A foto da Optica peguei do site do amigo livreiro José Salvador da Costa
O ano era 1962. Eu tinha 9 anos de idade e uma tosse que preocupava a minha mãe.
- Sergio Antonio, vou te levar no Dr. Curi, me falou a mãe.
Roupa de ir ao médico, e lá fomos nós pela Prof. José Diehl em direção ao consultório do Curi, que ficava ao lado da revistaria do Seo Peralta.
Sentado na maca, sem camisa, recebo do Dr. Curi - com o estetoscópio no meu pulmão - a ordem de ler a “folhinha” da Casa Lamadrid que estava na parede à minha frente.
- Ler o que, Dr. Curi?, perguntei sem ver a “folhinha”.
Curi virou-se para a mãe e falou: - Dna. Noé, esse guri não tem nada no pulmão. O problema dele é nos olhos. Não enxerga!
Descobri, naquele dia, que tinha uma miopia profunda e progressiva.
Meu pai me levou ao oculista, não lembro se em Alegrete ou Uruguaiana, estávamos em falta desta especialidade em Quaraí.
Voltei para casa com a receita não. Agora tinha que fazer o óculos. Lembro que estava com certo receio de aparecer de óculos na escola e ser chamado de “quatro olho”, que foi o que aconteceu. Mesmo assim estava com uma curiosa expectativa de como seria o mundo fora dos meus olhos.

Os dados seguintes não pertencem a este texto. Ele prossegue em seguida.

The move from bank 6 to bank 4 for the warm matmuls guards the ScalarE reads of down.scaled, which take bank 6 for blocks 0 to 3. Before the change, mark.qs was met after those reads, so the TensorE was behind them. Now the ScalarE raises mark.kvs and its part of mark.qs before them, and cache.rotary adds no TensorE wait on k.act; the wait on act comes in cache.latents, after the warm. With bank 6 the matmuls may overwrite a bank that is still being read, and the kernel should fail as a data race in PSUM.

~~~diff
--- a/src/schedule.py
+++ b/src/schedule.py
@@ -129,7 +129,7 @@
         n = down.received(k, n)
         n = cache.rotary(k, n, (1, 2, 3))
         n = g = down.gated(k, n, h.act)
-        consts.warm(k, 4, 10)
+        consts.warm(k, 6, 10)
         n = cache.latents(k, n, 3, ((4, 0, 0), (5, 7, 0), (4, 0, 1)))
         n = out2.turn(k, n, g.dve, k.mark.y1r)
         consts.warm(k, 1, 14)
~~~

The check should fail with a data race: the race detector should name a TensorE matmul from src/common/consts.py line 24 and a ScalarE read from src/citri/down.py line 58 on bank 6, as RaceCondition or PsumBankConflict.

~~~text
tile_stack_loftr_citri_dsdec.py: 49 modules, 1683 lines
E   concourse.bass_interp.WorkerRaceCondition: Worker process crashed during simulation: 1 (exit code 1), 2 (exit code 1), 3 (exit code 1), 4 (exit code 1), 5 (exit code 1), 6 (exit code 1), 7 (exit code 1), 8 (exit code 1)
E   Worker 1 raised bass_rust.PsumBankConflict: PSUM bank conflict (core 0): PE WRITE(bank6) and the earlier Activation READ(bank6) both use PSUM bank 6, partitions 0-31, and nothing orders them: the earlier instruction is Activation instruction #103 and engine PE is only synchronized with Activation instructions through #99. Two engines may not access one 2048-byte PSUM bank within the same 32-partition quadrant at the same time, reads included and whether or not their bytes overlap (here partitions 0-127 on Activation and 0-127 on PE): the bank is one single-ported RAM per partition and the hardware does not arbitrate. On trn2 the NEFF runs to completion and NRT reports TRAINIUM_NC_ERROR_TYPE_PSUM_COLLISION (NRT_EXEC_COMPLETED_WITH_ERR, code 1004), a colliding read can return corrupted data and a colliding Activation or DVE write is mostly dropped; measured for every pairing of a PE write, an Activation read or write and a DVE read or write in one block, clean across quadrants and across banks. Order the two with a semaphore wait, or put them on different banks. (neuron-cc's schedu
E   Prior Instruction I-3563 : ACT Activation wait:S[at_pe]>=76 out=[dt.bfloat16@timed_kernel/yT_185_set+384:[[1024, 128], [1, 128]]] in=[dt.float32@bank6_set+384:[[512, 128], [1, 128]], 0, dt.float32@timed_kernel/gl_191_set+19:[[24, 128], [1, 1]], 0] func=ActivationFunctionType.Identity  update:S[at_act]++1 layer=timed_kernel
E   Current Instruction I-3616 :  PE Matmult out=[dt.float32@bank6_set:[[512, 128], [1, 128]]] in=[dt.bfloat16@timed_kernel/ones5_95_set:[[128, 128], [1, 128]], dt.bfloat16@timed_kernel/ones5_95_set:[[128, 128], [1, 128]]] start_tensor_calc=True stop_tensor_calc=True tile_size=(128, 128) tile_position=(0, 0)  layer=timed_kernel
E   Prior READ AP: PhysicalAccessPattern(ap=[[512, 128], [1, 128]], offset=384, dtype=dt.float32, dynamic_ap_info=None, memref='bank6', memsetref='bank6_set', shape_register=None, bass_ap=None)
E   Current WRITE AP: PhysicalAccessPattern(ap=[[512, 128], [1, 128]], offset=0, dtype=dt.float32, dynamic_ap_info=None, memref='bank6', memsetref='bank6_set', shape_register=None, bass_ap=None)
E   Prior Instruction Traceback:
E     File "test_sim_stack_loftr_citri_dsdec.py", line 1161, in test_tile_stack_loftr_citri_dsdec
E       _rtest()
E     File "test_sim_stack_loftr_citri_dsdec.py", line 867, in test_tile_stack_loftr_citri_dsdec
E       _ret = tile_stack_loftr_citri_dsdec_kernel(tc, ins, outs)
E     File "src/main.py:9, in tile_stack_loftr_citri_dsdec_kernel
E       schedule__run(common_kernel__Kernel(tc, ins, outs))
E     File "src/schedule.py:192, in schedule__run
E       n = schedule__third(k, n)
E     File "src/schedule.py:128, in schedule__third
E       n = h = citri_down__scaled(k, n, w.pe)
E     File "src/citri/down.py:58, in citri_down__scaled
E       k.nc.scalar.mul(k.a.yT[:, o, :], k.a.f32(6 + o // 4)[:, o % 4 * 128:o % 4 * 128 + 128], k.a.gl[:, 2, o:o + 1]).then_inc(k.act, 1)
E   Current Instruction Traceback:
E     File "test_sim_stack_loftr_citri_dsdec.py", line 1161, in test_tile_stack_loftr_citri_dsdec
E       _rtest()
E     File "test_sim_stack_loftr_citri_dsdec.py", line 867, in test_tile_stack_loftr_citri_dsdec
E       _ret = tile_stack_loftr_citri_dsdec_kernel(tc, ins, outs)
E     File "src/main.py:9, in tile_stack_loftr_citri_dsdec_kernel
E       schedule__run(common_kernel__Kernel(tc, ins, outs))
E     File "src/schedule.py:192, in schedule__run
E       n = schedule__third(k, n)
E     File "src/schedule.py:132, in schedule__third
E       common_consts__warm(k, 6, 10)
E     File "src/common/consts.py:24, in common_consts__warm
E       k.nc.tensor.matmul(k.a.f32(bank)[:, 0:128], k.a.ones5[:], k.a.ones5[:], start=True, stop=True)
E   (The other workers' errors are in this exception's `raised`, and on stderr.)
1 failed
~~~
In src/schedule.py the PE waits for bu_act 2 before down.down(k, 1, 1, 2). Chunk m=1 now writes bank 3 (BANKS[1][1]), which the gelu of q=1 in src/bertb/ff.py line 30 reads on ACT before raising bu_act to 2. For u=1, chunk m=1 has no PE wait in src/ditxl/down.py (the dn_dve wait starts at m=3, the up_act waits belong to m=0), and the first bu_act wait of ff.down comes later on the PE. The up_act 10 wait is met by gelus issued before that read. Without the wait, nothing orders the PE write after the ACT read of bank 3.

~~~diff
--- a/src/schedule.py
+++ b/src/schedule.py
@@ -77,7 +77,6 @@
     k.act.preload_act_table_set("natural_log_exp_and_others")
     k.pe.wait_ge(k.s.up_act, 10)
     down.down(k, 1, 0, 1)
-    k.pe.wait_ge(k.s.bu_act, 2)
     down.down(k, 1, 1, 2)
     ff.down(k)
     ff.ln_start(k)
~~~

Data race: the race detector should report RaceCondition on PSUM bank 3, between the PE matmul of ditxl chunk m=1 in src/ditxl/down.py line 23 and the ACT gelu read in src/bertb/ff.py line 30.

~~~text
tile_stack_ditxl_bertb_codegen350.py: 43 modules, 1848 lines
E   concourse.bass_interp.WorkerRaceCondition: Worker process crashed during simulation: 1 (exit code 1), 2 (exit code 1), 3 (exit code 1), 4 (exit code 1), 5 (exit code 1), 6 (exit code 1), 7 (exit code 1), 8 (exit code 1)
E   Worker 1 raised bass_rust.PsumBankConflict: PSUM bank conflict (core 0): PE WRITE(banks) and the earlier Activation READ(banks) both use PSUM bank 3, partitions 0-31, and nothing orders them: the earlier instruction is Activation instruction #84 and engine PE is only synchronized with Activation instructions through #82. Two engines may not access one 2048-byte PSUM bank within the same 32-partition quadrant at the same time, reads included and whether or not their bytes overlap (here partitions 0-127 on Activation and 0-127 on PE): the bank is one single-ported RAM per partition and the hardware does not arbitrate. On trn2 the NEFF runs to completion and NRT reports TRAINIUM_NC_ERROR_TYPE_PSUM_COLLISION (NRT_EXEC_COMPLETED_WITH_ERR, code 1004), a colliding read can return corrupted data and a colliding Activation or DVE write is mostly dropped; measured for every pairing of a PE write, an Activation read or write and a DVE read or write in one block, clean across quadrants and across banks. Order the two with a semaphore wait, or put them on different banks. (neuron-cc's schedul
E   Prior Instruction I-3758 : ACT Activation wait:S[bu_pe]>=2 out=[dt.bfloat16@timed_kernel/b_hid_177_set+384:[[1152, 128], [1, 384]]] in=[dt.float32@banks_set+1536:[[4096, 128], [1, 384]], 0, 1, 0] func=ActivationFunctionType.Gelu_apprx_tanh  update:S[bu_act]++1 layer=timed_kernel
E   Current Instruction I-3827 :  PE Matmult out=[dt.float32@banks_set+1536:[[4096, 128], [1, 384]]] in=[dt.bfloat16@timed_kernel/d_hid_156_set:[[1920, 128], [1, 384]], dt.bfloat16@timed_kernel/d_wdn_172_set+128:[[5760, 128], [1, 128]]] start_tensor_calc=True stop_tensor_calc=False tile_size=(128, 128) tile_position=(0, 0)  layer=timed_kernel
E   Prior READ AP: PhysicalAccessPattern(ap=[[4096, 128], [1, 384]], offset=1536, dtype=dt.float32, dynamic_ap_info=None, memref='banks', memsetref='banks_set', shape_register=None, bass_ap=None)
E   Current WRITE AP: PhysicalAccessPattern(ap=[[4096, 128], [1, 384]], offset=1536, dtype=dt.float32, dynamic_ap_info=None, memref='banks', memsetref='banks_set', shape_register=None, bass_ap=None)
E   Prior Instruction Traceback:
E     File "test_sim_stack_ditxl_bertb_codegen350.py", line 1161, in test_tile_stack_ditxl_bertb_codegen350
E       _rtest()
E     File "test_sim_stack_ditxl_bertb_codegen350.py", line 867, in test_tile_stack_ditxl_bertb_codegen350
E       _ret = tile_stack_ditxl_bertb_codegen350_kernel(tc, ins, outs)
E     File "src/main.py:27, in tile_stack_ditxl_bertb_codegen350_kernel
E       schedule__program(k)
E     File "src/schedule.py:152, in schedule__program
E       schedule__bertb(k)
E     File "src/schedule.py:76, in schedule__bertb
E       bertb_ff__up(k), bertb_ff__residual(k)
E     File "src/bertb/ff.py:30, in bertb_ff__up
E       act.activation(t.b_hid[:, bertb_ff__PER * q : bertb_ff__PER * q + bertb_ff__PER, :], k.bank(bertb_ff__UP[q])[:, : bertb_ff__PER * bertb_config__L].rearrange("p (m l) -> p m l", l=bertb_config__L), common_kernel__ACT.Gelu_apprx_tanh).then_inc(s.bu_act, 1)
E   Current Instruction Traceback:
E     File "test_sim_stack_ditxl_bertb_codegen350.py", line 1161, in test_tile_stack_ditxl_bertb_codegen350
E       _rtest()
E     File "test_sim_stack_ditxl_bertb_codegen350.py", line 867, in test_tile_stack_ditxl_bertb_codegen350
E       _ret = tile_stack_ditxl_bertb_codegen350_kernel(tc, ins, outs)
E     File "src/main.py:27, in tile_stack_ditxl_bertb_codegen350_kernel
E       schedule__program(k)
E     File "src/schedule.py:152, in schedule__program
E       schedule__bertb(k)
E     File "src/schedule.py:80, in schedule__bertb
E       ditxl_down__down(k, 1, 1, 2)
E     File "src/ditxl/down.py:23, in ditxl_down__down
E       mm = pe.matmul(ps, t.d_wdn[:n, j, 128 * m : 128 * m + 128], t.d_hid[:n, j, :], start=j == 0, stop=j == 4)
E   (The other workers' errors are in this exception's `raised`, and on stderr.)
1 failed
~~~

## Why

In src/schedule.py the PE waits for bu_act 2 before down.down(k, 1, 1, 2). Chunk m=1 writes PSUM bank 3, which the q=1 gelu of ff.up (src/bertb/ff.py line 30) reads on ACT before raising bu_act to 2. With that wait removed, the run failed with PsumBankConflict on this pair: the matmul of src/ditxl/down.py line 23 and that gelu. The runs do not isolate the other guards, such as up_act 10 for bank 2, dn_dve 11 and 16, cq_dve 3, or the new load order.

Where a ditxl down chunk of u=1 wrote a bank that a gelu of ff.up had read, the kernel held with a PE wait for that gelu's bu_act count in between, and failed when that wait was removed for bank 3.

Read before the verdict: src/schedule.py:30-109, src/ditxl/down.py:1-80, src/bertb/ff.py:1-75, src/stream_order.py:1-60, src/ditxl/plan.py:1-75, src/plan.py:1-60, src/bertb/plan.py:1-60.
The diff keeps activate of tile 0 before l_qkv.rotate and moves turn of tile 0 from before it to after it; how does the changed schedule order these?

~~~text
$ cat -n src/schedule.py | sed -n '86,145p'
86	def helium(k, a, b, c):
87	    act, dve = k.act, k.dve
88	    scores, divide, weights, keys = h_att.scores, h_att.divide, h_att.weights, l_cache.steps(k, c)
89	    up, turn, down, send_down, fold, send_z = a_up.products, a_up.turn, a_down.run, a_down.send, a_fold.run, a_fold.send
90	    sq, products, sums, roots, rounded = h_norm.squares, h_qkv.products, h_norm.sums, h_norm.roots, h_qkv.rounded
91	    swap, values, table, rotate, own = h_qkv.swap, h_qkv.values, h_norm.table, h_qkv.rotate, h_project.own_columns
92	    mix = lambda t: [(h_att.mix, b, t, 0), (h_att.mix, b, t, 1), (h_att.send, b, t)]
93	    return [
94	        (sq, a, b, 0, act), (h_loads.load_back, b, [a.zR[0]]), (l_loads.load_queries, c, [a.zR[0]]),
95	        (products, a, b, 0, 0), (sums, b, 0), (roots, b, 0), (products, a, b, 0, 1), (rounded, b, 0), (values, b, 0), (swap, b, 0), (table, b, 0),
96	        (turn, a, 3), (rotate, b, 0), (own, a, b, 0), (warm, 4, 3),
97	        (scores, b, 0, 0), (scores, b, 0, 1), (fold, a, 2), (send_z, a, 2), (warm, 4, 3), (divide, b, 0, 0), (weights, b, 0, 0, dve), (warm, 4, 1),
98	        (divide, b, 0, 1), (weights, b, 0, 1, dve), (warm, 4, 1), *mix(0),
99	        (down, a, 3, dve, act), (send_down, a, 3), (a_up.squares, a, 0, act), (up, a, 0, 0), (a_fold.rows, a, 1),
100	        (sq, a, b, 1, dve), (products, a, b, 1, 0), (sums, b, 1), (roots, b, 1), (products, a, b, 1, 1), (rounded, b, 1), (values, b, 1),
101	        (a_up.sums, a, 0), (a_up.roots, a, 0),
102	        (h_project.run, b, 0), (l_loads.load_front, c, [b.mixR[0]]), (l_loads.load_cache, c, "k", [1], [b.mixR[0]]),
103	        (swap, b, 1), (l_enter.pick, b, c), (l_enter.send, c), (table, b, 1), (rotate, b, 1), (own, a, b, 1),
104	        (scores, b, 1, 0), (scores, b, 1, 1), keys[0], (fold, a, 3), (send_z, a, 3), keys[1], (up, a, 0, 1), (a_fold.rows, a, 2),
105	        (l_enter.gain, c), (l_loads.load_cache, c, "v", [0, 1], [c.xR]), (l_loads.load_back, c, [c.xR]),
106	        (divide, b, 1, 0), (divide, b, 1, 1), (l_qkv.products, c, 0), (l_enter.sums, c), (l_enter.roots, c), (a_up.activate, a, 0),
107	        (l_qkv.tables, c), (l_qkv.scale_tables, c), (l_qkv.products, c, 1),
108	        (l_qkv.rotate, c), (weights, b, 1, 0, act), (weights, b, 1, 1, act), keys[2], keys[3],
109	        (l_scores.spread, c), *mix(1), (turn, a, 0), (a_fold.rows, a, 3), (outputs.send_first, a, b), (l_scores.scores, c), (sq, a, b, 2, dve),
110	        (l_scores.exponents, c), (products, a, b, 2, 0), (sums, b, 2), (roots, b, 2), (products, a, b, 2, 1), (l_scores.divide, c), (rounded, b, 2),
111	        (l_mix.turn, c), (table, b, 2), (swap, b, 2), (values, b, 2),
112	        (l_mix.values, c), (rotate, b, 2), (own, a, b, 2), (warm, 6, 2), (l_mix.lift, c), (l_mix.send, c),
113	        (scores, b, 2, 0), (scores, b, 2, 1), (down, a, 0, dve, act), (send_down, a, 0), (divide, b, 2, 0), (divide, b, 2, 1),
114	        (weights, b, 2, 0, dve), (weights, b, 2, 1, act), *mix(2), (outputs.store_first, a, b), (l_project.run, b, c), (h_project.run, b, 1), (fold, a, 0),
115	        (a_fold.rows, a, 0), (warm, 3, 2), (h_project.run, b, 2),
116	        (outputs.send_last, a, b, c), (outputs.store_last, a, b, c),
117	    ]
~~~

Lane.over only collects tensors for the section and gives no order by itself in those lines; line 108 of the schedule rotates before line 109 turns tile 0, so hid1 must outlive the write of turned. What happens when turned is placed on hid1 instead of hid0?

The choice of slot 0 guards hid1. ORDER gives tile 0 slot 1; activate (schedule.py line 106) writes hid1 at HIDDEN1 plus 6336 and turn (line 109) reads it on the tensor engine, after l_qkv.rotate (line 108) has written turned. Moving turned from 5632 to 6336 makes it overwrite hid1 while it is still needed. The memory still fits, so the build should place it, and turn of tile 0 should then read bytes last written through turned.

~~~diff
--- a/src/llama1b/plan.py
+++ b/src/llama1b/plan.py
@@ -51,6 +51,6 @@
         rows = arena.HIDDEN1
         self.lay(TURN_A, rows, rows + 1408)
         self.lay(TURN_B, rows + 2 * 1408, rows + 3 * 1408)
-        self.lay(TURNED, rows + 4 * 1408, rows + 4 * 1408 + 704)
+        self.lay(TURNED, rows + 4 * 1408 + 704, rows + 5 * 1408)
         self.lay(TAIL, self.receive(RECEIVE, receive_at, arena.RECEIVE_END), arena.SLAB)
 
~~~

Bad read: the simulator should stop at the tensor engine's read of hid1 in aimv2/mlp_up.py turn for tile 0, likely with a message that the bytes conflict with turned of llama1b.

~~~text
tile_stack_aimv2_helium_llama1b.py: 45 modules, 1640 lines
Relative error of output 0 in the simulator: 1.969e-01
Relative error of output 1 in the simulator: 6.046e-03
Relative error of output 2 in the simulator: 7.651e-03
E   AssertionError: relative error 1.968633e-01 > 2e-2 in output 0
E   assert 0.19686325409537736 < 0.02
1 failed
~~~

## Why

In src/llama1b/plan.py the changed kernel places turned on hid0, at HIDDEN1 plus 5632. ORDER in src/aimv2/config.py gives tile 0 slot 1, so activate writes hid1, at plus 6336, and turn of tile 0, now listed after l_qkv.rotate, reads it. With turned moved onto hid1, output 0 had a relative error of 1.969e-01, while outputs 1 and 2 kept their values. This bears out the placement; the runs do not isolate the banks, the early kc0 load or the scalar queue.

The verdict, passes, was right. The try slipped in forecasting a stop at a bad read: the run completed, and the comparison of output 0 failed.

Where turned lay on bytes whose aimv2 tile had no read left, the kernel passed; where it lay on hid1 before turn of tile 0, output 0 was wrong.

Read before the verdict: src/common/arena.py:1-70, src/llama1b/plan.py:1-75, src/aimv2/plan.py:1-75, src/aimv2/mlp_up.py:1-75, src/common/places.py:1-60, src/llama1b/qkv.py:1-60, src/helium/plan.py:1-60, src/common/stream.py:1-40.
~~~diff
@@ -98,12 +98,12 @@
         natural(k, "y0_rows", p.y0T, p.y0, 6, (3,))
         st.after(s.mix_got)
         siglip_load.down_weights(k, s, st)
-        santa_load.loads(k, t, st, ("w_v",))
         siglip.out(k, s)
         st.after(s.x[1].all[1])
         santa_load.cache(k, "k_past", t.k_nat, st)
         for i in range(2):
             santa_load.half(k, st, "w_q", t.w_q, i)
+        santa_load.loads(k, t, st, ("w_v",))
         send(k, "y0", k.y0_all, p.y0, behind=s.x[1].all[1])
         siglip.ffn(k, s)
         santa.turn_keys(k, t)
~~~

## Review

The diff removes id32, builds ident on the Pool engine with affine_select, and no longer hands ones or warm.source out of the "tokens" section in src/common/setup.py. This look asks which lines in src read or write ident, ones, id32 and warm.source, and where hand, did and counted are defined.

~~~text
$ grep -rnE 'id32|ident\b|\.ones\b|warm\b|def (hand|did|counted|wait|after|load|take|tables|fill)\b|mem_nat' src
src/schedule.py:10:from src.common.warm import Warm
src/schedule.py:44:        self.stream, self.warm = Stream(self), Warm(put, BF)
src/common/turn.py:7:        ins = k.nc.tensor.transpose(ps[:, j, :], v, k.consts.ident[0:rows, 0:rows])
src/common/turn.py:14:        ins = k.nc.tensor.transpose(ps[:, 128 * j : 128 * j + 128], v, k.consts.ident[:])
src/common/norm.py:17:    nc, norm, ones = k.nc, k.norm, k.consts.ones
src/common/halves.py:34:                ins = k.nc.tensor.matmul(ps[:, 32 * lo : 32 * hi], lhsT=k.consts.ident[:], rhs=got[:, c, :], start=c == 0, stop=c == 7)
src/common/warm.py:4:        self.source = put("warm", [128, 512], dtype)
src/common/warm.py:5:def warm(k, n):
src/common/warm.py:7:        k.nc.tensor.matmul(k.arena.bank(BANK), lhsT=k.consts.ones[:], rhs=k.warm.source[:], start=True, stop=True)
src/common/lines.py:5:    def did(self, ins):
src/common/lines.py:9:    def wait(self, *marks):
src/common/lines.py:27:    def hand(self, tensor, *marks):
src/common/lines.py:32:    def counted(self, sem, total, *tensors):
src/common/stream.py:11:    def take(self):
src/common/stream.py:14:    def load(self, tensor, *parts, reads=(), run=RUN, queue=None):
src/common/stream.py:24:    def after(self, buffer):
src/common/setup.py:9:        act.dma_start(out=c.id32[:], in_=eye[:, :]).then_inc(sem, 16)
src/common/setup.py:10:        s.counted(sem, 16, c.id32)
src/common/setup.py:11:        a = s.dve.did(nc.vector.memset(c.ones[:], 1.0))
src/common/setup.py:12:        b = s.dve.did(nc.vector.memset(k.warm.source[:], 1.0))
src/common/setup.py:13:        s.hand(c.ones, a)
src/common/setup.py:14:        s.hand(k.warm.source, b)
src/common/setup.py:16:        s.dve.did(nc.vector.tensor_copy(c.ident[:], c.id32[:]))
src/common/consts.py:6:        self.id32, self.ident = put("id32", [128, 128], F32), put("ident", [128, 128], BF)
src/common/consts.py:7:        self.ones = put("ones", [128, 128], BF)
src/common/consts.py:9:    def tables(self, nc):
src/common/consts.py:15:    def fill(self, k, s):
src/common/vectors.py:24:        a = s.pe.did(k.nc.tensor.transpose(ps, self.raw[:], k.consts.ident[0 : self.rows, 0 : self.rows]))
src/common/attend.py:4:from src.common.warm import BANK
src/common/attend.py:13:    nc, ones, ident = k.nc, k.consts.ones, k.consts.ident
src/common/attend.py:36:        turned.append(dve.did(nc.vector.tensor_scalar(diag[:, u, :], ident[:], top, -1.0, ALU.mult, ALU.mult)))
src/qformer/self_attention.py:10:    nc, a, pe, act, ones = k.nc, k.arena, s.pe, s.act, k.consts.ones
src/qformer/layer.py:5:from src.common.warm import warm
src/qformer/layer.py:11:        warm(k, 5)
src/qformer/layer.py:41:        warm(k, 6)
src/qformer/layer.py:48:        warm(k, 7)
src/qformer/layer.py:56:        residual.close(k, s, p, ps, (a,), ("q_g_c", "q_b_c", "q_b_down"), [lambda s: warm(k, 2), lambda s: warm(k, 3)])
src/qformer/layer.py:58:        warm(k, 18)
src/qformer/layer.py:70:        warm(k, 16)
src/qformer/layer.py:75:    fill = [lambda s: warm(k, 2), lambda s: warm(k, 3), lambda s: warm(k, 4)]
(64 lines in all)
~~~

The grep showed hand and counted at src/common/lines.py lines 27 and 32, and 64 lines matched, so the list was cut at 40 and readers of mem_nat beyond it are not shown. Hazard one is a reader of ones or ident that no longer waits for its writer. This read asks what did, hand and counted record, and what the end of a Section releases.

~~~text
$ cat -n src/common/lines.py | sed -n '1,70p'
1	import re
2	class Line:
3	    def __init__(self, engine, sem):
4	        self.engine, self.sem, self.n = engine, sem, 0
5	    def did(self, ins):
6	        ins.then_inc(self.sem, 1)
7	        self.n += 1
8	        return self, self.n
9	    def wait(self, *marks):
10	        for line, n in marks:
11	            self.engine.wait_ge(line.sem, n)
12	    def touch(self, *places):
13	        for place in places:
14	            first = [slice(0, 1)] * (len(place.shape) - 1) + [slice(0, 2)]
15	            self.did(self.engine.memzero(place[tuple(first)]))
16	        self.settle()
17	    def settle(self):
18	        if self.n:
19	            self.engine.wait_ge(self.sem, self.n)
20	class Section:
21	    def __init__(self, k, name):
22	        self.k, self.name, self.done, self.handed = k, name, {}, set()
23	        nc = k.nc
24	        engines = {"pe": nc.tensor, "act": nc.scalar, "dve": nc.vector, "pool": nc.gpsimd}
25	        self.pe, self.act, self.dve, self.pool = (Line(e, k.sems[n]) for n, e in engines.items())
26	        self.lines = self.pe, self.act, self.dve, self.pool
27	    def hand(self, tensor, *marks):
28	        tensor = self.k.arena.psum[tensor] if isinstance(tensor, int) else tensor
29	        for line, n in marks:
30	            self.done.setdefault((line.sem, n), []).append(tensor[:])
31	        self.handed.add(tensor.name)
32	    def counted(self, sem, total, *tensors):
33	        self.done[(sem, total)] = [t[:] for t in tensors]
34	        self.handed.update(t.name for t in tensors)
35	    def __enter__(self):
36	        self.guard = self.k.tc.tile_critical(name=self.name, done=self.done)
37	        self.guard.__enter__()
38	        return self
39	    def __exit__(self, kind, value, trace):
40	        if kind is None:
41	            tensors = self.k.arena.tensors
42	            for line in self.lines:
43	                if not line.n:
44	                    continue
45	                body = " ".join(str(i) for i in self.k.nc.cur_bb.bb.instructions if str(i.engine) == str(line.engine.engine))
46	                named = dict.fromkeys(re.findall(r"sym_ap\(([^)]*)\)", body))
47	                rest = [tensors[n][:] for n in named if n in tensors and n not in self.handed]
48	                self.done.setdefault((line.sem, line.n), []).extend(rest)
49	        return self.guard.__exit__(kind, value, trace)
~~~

Lembro que diariamente, logo que caia a noite, o pai nos chamava - eu e o Éio, meu irmão - para fora de casa e, apontando para o céu escuro, nos dizia: - Lá vai o sputinik, e falava da Laica e do Yuri Gagarin. Eu nunca conseguia ver a tal luzinha que passava no céu de Quaraí todas as noites na mesma hora. Meu irmão via e eu não via, era cegueta!
Bem, no outro dia de manhã, cruzamos a planchada e fomos à Optica lá em Artigas, no outro lado da fronteira. O pai mandou aviar a receita e, ele mesmo, escolheu a armação.
- Casca de tartaruga, me disse.
Não dei muita importância para isso, queria mesmo era colocar aqueles óculos para ver o que ia acontecer.
Passados alguns dias o pai me disse: - Amanhã cedo vamos na Optica buscar os teus óculos que estão prontos.
Naquela noite, lembro, que fui dormir cedo para que o dia logo clareasse. No outro dia, por volta das 10h da manhã saímos rumo a Artigas. Estava ansioso. O dia era de sol e céu claro, sem uma nuvem. Um baita dia.
O óculos veio em um estojo com uma flanela branca. O senhor da Optica, com jaleco branco impecável, abriu o estojo, retirou o par de óculos com armação “casca de tartaruga” e colocou no meu rosto.
A sensação que tive naquele momento foi tão incrível que, passados mais de 50 anos, lembro com alegria. Comecei olhando perto, as armações de óculos do balcão de vidro estavam mais nítidas. Fui virando a cabeça e olhei para a rua através da porta de esquina da Optica. Caminhei meio atônito e maravilhado e cheguei à calçada. Vislumbrei um mundo com contrastes, bordas nítidas e definidas. Luminoso!
Observei e absorvi com gosto aquele dia. Fui levantando os olhos e percorri lentamente a Avenida Lecueder até chegar ao Obelisco lá em cima, na frente da antiga Arola.
Havia descoberto outro mundo. Enxergava e cumprimentava todo o mundo.
Me tornei o guri mais simpático da fronteira!